Method #1: Using loop + list slicing This task can be performed in brute way using loop. In this, we run a loop skipping by K (size of row required), to adjust numbers addition ahead.

Python3




# Python3 code to demonstrate
# Incremental K sized Row Matrix Initialization
# using loop + list slicing
 
# Initialization of row size
K = 3
 
# Incremental K sized Row Matrix Initialization
# using loop + list slicing
res = []
for idx in range(1, 10, K):
    sub = [idx, idx + 1, idx + 2]
    res.append(sub)
 
# printing result
print ("The Incremental Initialized Matrix is : " + str(res))


Output : 

The Incremental Initialized Matrix is : [[1, 2, 3], [4, 5, 6], [7, 8, 9]]

Time Complexity: O(n) where n is the number of elements in the list “test_list”.  
Auxiliary Space: O(n), where n is the number of elements in the new res list 

Method #2: Using list comprehension This is just another way to perform this task. This performs in similar way as above, but in a shorter way. 

Python3




# Python3 code to demonstrate
# Incremental K sized Row Matrix Initialization
# using list comprehension
 
# Initialization of row size
K = 3
 
# Incremental K sized Row Matrix Initialization
# using list comprehension
res = [[i, i + 1, i + 2] for i in range(1, 10, K)]
 
# printing result
print ("The Incremental Initialized Matrix is : " + str(res))


Output : 

The Incremental Initialized Matrix is : [[1, 2, 3], [4, 5, 6], [7, 8, 9]]

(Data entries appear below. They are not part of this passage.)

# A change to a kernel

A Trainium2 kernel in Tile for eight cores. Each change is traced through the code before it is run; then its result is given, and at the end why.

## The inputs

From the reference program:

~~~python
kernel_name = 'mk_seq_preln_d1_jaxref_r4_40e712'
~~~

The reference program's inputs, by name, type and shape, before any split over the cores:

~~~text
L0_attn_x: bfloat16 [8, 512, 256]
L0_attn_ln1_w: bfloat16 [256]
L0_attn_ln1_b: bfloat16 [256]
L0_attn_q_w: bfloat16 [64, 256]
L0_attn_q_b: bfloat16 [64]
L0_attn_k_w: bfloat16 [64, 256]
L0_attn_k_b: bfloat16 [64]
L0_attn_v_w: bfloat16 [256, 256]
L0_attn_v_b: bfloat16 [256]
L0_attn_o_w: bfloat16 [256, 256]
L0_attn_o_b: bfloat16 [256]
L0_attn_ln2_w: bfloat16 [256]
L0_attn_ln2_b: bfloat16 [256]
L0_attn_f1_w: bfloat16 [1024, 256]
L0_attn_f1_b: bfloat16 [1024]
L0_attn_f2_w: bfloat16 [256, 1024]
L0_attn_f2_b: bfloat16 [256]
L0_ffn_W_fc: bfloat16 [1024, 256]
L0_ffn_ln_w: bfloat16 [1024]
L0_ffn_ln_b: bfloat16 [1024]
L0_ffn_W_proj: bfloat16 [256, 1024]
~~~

Time complexity: O(N), where N is the number of rows in the resulting matrix. The list comprehension iterates over the range (1, 10, K), which generates N values, where N is equal to (10 – 1) // K + 1.
Auxiliary space: O(NK), where N is the number of rows and K is the number of columns in the resulting matrix. 

Method #3 : Using Numpy Library
We can perform this task using numpy library. Numpy is a library for mathematical operations. It can be used to perform matrix operations.

Python3




import numpy as np
 
# Initialization of row size
K = 3
 
# Incremental K sized Row Matrix Initialization using Numpy
res = np.arange(1, 10).reshape(-1, K)
 
# printing result
print ("The Incremental Initialized Matrix is : \n", res)


Output:

The Incremental Initialized Matrix is : 
[[1 2 3]
[4 5 6]
[7 8 9]]

Time complexity: O(N*K)
Auxiliary Space: O(N*K) where N is the number of rows and K is the number of elements in each row.

Method 4: Using itertools

The itertools.count() function creates an iterator that starts from the first argument (1 in this case) and increments by the second argument (1 in this case) each time next() is called on it.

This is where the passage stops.